27.3.2011

About fighting match fixing by Declan Hill

His article in full here.

Another article with more emphasis in the RoPS case here:

Quoting Mr. Hill:

 ***

FIFA Early Warning System Congress and Seminar
25 March 2011  - 26 March 2011
Zurich, Switzerland

A good start, but almost totally useless.
Why?
Some of the people, but by no means everyone, in FIFA and the sports world, are corrupt. They know it. We know it. They know, we know it. Therefore, right from the beginning there is a credibility issue.
Two, most of the people actually giving speeches about fighting crime in sports know very little about crime and criminals. There is now a host of ‘consultants’ and ‘experts’ in sports corruption. They know little.
Three, the most interesting people are from the private company that FIFA leaders founded ‘the Early Warning System’. For the most part, their executives are deeply honest and refreshingly forthright about the problems they face in monitoring gambling markets for corruption.
Their essential problem is that they are trying to figure out corruption in football matches just from watching the changes in the odds in the betting market. This like trying to spot insider trading from reading the stock market listings in the newspaper. You can get certain information (a stock moves sharply up or down), but it does not necessarily mean corruption.
They also have difficultly getting complete and accurate information from the Asian gambling markets, where most fixers place their bets even when fixing matches in other parts of the world.
They also have difficultly getting bookmakers to share who is placing the bets. This is key to really understanding whether there is corruption going on.

Fixers are also intelligent. They spend a lot of time hiding their bets – just fixing the underdog team means that there will be no unexpected movement in the bets. The EWS guys – or any other gambling monitoring – cannot detect these types of fixes, unless the fixers make a series of errors (which they usually do not). 

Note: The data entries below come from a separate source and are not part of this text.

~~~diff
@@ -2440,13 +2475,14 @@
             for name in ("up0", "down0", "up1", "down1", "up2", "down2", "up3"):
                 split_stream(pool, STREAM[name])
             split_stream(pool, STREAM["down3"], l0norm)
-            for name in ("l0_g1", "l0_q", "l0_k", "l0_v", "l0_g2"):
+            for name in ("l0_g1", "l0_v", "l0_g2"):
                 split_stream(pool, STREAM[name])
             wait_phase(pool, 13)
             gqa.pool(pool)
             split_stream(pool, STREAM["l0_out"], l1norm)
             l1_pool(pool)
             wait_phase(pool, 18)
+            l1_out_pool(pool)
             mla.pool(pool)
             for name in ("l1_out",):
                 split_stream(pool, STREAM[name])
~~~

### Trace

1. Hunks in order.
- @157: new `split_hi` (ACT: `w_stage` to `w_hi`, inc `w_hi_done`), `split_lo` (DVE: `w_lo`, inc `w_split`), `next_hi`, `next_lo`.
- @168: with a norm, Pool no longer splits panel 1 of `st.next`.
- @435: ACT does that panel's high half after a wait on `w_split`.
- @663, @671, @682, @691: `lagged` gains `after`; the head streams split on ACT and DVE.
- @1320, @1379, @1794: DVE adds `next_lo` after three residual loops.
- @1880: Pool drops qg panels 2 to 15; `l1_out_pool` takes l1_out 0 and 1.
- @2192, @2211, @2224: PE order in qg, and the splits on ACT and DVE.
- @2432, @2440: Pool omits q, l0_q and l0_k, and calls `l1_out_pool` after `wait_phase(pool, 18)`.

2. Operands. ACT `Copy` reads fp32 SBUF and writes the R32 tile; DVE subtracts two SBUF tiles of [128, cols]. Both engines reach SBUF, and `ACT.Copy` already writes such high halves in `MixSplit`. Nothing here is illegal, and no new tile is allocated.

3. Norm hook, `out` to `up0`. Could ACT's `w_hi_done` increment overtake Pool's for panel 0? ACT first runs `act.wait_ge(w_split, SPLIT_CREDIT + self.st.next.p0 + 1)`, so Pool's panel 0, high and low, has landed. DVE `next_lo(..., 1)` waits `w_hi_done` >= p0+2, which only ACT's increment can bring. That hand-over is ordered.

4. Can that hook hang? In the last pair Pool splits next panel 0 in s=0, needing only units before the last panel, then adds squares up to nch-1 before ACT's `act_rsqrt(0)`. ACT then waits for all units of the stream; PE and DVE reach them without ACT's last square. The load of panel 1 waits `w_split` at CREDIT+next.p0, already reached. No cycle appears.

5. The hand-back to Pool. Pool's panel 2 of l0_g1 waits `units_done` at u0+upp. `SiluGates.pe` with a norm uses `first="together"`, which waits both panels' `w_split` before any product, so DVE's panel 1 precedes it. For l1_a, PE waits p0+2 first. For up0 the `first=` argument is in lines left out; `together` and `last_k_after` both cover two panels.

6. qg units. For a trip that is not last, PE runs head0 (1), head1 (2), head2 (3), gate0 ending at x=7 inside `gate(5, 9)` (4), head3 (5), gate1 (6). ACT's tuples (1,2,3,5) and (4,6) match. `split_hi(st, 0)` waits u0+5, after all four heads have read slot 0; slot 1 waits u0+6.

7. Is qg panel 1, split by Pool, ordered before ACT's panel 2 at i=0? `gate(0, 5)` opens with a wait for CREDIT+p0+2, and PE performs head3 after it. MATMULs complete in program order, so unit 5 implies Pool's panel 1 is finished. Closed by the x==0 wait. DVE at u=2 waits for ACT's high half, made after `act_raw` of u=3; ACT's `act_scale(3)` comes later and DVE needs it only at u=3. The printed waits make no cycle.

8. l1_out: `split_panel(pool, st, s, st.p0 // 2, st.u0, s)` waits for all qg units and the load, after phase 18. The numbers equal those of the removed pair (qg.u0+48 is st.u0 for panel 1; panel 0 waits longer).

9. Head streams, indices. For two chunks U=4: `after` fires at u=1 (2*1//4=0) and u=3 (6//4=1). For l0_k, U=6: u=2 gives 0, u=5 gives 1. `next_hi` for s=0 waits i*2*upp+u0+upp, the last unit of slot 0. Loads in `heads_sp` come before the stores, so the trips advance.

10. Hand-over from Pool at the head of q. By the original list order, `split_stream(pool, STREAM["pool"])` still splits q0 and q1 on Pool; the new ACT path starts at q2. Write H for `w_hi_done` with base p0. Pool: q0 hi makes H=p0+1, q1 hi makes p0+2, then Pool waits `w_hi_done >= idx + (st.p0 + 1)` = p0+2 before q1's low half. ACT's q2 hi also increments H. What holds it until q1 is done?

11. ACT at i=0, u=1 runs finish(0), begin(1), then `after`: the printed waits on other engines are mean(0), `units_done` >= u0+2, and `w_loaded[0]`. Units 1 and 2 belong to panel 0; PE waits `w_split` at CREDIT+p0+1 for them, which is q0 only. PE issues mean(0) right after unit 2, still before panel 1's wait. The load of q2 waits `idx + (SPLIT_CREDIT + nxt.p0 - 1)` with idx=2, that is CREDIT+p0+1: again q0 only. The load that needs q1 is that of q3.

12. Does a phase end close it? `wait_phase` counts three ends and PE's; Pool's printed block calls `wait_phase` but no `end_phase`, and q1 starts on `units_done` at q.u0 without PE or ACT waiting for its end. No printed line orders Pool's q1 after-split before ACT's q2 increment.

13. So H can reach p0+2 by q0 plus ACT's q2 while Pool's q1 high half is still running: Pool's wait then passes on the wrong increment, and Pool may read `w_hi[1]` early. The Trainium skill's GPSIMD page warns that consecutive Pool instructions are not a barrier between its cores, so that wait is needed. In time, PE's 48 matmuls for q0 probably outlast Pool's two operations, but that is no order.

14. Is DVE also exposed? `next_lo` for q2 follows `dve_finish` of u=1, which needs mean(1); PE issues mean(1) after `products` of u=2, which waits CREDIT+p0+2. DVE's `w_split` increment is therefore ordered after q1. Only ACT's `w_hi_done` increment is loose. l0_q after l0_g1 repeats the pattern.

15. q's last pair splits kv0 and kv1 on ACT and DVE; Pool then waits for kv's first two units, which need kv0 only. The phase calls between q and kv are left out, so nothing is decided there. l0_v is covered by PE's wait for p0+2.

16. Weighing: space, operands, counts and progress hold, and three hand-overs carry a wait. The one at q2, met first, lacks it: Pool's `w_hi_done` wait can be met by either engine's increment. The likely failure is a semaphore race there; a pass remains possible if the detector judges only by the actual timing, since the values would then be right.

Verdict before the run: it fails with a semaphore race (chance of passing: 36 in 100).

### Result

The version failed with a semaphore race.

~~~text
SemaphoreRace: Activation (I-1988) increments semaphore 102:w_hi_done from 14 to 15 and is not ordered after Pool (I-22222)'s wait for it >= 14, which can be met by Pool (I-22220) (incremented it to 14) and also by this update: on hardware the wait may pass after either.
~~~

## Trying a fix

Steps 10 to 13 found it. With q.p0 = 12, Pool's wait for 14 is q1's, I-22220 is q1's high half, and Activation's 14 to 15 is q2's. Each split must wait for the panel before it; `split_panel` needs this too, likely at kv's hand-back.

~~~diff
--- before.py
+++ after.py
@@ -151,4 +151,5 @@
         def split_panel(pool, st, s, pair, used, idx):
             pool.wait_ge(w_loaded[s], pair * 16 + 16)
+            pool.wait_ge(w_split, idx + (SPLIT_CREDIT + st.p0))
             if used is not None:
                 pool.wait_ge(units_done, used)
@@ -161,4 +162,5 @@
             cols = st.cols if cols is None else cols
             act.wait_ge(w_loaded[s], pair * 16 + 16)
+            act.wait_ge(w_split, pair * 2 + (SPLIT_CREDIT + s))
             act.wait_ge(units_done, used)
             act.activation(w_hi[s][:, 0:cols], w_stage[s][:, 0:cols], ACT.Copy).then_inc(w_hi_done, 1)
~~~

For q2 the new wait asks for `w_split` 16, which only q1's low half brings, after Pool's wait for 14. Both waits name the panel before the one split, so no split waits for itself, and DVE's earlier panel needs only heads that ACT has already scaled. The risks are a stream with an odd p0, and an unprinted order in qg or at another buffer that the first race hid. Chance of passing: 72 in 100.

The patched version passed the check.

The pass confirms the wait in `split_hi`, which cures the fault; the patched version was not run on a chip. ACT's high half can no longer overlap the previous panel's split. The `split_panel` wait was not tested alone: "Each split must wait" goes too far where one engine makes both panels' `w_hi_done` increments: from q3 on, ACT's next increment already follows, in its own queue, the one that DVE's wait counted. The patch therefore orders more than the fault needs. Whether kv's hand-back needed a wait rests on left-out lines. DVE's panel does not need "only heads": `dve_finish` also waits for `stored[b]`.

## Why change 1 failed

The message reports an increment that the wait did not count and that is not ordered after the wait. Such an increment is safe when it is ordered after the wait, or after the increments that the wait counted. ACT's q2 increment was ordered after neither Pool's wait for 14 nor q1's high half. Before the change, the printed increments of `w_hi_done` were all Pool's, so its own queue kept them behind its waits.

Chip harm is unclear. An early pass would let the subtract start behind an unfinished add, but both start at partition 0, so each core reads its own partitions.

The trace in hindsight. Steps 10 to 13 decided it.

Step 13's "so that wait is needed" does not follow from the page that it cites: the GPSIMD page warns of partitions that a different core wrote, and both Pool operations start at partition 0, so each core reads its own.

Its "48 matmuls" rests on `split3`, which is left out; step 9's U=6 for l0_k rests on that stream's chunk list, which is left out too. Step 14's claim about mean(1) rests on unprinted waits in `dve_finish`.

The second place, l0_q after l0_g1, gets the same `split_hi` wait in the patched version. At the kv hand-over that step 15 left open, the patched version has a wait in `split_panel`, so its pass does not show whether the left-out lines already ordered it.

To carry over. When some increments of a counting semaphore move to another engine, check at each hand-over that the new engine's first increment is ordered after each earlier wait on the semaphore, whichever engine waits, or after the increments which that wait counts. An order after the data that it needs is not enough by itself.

Finally, and this is key to understanding the entire FIFA seminar, even if the EWS spots a possible corrupt match – so what? FIFA has no investigators to investigate it. Interpol has no investigators to investigate it. The sports world in general has no investigators to investigate it. No matter what dramatic headlines declare, no matter what ‘consultants’ tell you, no matter what sports executives say in solemn tones at these types of seminars – until there is an International Agency to fight sports corruption these events will be for show only.